**Task:** Find the line that contains "9. Consequence. If". Repeat that line and all lines following it, exactly, through the end of the listing below.

**Listed entries:**
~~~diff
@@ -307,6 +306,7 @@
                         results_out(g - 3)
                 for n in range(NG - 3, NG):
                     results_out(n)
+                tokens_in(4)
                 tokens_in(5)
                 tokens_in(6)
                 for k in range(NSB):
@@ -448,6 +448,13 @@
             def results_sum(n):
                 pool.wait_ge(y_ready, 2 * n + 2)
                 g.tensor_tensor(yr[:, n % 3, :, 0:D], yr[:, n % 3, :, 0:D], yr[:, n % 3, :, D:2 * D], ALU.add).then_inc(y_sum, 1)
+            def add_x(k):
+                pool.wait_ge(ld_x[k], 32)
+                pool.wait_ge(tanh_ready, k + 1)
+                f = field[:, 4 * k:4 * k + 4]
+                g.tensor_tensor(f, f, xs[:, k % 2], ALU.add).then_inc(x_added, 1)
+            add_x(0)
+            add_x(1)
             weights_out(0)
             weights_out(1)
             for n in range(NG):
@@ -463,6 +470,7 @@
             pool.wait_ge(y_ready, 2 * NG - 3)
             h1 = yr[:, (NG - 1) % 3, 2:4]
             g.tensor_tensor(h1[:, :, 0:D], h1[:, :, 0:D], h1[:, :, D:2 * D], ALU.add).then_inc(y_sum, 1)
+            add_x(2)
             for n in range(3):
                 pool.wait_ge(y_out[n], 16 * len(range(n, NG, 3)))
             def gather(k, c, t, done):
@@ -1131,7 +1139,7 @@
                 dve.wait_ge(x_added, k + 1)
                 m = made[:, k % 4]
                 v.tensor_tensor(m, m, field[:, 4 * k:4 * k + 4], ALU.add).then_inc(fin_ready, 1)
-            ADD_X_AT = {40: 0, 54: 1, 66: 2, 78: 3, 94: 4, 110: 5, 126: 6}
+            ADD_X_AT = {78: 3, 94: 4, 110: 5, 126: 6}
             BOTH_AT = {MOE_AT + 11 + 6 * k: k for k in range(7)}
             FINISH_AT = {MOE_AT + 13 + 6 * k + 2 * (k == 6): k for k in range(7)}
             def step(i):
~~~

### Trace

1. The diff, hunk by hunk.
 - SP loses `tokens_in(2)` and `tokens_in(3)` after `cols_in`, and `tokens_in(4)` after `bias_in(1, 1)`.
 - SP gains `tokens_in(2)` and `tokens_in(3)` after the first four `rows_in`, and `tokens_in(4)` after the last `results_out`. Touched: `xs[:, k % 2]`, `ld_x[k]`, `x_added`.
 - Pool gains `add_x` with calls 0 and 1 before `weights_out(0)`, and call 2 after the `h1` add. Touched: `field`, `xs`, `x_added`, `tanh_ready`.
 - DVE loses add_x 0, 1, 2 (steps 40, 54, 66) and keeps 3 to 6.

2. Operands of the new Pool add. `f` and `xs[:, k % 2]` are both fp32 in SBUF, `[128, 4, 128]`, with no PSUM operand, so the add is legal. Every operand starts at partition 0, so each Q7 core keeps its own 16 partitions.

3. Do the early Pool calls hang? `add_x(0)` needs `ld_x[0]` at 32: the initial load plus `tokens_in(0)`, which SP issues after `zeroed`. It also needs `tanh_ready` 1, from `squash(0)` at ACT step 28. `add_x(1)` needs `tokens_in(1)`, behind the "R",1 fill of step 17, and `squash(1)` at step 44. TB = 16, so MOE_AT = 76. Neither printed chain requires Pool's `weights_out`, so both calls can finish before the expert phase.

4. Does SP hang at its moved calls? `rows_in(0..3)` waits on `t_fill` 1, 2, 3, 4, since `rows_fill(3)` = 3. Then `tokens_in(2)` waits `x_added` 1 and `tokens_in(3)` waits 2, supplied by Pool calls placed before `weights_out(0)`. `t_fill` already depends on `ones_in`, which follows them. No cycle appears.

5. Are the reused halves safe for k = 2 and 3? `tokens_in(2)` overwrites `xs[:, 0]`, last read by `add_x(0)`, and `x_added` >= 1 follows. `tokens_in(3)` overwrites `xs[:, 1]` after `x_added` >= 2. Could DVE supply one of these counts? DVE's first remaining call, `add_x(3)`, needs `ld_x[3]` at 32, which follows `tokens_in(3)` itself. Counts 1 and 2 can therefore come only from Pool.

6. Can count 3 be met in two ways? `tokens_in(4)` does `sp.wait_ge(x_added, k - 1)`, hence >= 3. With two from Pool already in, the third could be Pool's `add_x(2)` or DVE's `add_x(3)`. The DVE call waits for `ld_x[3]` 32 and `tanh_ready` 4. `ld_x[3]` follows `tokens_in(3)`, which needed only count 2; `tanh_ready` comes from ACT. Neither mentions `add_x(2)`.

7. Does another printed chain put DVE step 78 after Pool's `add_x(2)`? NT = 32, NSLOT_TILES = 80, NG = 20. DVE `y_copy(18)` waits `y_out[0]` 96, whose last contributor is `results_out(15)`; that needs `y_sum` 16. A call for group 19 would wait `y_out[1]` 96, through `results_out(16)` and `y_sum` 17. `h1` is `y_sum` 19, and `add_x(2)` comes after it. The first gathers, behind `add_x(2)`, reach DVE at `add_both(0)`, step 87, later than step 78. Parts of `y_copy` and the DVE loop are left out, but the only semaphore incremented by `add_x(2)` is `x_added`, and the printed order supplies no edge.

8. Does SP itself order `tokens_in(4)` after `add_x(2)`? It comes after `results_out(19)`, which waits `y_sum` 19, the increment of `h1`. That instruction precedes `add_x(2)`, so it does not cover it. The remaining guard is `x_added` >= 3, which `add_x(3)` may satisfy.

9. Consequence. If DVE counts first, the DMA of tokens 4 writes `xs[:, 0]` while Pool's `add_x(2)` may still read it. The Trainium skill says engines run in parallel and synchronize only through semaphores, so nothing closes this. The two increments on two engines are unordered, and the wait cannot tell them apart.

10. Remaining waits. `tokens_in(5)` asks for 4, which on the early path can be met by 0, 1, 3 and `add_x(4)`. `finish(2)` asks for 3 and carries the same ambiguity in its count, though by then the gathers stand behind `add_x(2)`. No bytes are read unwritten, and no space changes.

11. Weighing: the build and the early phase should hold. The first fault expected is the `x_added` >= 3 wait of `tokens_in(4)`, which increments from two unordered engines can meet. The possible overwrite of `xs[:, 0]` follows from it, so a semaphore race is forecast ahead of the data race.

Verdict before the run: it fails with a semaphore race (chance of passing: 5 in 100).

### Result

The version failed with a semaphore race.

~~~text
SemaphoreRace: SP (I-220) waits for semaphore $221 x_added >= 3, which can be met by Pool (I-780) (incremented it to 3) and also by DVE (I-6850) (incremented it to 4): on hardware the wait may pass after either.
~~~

**Task response:**
9. Consequence. If DVE counts first, the DMA of tokens 4 writes `xs[:, 0]` while Pool's `add_x(2)` may still read it. The Trainium skill says engines run in parallel and synchronize only through semaphores, so nothing closes this. The two increments on two engines are unordered, and the wait cannot tell them apart.

10. Remaining waits. `tokens_in(5)` asks for 4, which on the early path can be met by 0, 1, 3 and `add_x(4)`. `finish(2)` asks for 3 and carries the same ambiguity in its count, though by then the gathers stand behind `add_x(2)`. No bytes are read unwritten, and no space changes.

11. Weighing: the build and the early phase should hold. The first fault expected is the `x_added` >= 3 wait of `tokens_in(4)`, which increments from two unordered engines can meet. The possible overwrite of `xs[:, 0]` follows from it, so a semaphore race is forecast ahead of the data race.

Verdict before the run: it fails with a semaphore race (chance of passing: 5 in 100).

### Result

The version failed with a semaphore race.

~~~text
SemaphoreRace: SP (I-220) waits for semaphore $221 x_added >= 3, which can be met by Pool (I-780) (incremented it to 3) and also by DVE (I-6850) (incremented it to 4): on hardware the wait may pass after either.
~~~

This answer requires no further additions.